## EXERCISE
Which lines of the records below contain the word "threshold"? Report each of them in full.
*** Begin section ***
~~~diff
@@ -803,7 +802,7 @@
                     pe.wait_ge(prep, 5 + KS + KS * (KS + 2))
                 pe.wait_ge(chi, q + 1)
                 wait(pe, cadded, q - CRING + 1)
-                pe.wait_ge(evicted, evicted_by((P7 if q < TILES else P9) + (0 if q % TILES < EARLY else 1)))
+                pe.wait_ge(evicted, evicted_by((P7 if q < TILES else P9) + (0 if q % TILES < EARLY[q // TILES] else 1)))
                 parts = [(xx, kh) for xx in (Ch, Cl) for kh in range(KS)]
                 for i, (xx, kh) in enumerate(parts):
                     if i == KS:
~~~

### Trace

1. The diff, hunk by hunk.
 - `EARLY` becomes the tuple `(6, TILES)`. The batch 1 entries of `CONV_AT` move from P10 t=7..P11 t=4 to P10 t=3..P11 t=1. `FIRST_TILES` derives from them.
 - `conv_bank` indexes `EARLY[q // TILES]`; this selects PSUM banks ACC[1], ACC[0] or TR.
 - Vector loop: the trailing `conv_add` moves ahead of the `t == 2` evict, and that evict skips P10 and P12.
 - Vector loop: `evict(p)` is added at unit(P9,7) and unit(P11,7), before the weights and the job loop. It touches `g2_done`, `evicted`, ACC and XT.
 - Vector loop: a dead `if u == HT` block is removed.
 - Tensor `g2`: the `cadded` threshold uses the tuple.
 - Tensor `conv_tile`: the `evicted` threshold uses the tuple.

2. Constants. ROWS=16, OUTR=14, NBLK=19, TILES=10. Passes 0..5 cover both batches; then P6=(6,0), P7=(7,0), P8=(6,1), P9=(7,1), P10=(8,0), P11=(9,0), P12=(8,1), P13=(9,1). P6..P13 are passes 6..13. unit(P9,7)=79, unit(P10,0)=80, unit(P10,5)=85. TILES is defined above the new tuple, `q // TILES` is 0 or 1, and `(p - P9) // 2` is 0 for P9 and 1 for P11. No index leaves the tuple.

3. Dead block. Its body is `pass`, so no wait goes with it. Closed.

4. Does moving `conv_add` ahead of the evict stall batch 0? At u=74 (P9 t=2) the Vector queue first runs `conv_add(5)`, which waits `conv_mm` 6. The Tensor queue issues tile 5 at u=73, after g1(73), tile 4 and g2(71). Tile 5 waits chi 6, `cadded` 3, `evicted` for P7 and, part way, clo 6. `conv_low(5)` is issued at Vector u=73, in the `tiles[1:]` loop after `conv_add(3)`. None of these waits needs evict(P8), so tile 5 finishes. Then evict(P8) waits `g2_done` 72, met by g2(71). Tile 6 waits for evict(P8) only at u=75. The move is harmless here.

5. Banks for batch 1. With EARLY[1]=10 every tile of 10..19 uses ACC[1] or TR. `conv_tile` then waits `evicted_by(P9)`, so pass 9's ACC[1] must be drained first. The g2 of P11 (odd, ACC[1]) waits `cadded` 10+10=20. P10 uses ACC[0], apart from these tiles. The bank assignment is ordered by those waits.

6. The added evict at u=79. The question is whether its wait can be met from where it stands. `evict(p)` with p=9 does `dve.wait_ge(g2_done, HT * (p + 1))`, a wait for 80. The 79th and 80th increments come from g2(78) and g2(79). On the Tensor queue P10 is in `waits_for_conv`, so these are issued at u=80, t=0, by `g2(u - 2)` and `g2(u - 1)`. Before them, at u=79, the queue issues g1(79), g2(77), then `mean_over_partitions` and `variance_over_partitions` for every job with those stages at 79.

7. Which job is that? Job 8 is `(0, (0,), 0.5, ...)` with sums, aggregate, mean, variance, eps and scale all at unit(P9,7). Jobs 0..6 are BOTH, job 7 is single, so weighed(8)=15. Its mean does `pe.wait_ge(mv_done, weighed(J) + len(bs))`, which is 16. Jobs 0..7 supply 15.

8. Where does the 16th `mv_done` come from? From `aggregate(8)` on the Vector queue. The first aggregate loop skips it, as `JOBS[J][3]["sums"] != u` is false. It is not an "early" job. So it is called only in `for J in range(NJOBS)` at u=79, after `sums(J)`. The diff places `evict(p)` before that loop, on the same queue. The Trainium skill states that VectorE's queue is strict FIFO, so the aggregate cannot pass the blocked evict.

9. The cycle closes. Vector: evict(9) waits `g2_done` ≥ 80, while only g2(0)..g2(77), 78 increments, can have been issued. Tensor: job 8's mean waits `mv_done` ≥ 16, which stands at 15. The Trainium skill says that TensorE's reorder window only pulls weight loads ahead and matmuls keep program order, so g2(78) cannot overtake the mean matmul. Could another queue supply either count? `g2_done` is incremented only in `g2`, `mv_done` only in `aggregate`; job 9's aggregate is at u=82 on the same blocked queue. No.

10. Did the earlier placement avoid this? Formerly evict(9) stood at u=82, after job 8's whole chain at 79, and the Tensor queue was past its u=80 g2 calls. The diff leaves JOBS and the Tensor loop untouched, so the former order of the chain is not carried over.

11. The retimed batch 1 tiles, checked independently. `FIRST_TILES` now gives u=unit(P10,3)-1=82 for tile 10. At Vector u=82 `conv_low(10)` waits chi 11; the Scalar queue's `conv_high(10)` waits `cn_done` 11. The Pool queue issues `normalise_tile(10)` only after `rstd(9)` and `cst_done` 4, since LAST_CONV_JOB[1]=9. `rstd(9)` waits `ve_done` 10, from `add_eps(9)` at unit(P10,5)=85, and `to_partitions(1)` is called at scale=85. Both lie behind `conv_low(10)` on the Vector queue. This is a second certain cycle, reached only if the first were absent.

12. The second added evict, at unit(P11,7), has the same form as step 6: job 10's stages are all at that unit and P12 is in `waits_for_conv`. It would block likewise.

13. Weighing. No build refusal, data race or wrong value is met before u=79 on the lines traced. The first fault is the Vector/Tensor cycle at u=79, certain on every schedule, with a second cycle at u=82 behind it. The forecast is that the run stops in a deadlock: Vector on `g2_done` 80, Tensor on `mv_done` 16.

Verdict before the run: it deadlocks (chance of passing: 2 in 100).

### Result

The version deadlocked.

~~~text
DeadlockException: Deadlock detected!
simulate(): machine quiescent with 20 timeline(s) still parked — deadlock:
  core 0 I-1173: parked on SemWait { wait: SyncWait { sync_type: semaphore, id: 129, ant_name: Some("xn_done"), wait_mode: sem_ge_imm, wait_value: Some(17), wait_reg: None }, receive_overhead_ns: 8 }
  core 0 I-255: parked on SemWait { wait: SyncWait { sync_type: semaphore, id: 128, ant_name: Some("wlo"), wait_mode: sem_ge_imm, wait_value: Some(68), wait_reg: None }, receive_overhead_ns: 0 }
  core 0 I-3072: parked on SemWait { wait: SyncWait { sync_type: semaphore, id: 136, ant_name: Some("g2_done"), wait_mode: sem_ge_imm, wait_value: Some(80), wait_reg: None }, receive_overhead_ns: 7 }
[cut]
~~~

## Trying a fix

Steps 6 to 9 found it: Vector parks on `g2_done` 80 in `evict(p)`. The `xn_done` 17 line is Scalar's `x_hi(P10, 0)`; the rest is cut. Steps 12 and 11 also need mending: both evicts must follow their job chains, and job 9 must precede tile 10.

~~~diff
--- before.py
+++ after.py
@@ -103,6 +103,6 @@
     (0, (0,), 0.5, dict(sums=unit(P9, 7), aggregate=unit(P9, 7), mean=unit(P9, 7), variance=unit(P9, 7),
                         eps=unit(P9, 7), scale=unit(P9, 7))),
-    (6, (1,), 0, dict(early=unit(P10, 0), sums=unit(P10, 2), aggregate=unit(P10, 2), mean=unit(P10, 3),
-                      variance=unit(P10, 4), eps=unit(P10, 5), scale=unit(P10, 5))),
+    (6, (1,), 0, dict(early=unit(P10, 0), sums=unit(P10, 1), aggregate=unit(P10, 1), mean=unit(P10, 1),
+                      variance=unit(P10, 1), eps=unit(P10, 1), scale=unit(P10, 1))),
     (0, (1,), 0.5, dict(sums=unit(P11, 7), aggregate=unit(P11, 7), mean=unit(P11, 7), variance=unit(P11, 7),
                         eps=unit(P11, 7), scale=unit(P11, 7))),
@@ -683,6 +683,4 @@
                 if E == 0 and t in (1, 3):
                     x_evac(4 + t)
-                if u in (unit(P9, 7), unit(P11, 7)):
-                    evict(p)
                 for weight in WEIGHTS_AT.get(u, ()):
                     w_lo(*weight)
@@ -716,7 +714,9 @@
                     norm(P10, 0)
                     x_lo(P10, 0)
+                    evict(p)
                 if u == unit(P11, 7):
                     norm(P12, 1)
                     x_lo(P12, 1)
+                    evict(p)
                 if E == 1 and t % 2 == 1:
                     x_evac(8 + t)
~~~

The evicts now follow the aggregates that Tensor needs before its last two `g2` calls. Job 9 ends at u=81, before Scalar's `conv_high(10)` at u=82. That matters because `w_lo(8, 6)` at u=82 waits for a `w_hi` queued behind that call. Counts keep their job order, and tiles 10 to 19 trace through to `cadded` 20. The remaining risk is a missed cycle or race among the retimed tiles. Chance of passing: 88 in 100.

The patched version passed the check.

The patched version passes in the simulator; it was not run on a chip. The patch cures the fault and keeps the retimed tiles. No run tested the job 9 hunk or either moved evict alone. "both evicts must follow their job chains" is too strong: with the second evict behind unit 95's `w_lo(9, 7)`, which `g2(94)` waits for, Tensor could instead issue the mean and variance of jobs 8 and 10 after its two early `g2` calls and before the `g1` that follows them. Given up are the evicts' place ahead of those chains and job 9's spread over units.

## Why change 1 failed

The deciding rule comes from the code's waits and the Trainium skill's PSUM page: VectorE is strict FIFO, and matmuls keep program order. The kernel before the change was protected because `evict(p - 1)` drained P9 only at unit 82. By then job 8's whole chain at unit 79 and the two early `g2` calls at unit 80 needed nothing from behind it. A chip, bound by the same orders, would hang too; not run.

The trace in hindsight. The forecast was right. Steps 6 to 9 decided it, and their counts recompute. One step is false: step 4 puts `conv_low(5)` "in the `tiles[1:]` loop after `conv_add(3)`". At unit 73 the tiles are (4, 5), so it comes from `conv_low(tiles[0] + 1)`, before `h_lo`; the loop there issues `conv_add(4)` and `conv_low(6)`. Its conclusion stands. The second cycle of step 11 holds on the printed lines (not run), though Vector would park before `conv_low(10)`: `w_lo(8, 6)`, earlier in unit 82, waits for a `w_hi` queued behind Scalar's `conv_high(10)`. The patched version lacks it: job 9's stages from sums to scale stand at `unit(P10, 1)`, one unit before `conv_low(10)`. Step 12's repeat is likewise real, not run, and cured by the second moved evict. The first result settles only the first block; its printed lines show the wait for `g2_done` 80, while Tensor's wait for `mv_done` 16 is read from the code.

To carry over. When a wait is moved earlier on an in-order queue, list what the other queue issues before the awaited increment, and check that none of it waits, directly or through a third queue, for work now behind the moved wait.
*** End section ***
## YOUR SOLUTION
 - Tensor `g2`: the `cadded` threshold uses the tuple.
 - Tensor `conv_tile`: the `evicted` threshold uses the tuple.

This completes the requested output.